Distil-Large-v3.5 is a knowledge-distilled version of OpenAI's Whisper-Large-v3, specifically designed for efficient speech recognition. This model represents a significant advancement in the Distil-Whisper family, trained on an extensive dataset of 98,000 hours of diverse audio content. It achieves remarkable efficiency while maintaining competitive accuracy, offering a 1.46x speed improvement over the original model.
Implementation Details
The model employs an encoder-decoder architecture optimized for speech recognition tasks. It features a streamlined decoder that accounts for over 90% of inference time, with specific optimizations including patient teacher training with aggressive data augmentation and an extended 80-epoch training schedule.

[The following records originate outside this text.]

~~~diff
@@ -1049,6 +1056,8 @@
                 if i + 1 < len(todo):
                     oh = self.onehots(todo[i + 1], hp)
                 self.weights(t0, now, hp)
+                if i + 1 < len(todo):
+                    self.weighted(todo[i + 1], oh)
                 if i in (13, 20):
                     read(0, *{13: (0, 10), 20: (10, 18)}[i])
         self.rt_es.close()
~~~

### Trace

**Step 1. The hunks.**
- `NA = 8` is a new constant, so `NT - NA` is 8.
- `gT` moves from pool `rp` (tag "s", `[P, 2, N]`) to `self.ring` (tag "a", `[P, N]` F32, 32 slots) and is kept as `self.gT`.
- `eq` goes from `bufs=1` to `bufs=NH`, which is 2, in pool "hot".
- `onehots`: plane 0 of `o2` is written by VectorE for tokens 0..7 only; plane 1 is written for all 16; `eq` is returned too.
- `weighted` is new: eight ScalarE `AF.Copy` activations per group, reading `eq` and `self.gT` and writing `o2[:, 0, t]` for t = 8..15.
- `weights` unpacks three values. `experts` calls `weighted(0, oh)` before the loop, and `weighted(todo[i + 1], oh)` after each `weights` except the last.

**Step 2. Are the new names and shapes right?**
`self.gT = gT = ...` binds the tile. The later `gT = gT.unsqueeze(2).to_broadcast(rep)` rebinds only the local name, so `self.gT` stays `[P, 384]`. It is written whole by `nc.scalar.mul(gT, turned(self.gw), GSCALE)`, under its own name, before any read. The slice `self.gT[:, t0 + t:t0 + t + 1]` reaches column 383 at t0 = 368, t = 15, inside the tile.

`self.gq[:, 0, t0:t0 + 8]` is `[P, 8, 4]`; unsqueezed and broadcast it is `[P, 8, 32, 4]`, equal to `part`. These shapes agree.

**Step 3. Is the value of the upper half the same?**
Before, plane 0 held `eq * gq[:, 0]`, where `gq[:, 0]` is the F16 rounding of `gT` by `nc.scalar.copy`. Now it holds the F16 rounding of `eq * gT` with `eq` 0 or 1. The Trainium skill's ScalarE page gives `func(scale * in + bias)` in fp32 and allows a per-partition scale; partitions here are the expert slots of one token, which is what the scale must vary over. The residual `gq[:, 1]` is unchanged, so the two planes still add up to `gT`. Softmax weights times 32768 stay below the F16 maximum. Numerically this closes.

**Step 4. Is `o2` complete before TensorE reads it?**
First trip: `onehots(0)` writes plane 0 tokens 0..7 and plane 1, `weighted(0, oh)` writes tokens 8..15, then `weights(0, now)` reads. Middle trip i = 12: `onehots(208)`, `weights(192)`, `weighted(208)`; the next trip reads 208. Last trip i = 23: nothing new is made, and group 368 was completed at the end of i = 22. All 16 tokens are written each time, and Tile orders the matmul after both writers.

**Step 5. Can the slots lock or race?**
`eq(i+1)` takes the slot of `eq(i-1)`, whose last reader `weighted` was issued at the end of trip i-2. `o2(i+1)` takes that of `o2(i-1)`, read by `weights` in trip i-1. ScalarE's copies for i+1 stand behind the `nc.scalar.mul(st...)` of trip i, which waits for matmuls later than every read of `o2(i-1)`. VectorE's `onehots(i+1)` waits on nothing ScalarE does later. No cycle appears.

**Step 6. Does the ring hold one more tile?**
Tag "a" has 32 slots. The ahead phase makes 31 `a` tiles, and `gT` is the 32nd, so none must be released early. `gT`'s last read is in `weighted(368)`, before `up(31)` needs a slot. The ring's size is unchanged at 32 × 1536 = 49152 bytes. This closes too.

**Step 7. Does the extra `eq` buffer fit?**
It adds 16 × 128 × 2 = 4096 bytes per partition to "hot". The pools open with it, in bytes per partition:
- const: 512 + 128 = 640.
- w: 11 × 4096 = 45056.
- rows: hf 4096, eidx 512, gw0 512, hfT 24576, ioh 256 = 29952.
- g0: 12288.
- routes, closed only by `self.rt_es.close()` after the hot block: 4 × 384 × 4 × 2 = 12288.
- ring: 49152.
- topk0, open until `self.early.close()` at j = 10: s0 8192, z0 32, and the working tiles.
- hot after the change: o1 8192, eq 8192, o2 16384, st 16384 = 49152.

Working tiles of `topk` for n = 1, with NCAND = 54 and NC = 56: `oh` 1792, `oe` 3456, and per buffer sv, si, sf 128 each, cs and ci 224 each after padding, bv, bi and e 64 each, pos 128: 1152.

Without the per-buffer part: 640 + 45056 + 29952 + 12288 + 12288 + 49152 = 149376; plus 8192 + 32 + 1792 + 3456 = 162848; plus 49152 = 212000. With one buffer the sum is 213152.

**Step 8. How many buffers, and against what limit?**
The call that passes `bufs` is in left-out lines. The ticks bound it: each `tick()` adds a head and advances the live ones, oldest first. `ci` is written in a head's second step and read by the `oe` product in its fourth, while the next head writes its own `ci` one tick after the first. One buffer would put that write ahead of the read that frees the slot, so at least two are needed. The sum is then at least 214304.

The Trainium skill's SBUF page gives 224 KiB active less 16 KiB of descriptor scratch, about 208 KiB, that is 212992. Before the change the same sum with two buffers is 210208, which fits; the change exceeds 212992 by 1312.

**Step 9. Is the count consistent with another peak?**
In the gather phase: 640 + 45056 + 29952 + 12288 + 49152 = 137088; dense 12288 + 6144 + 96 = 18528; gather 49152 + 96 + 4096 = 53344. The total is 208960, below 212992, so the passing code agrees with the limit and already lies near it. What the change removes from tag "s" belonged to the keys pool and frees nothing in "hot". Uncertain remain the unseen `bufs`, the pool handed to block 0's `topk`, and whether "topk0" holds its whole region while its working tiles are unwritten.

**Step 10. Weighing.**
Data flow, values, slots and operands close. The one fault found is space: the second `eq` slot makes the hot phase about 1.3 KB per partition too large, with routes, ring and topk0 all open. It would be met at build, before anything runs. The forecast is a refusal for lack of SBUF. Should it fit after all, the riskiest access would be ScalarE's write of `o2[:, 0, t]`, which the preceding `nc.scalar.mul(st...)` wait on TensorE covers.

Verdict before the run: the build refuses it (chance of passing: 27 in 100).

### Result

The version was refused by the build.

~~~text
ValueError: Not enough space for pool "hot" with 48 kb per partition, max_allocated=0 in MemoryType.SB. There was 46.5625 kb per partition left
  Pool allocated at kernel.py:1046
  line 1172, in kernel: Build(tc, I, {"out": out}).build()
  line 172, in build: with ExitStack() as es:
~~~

- Encoder-decoder architecture with focus on decoder optimization
- Trained using 64 H100 GPUs on the Jean Zay cluster
- Implements Flash Attention 2 and Torch SDPA for improved performance
- Supports both sequential and chunked long-form transcription
Core Capabilities
- Short-form transcription with 7.08% WER on out-of-distribution data
- Long-form transcription with 11.39% WER on out-of-distribution data
- Supports speculative decoding for 2x faster inference with Whisper-Large-v3
- Compatible with multiple frameworks including Whisper.cpp, Faster-Whisper, and Candle
Frequently Asked Questions
Q: What makes this model unique?
The model combines extensive training data (98k hours), patient teacher training, and aggressive data augmentation to achieve superior performance while maintaining high efficiency. It's specifically optimized for both short and long-form transcription tasks.
Q: What are the recommended use cases?
The model is ideal for production environments requiring efficient speech recognition, particularly where a balance between speed and accuracy is crucial. It excels in both short-form transcription tasks and can handle long-form content through either sequential or chunked processing approaches.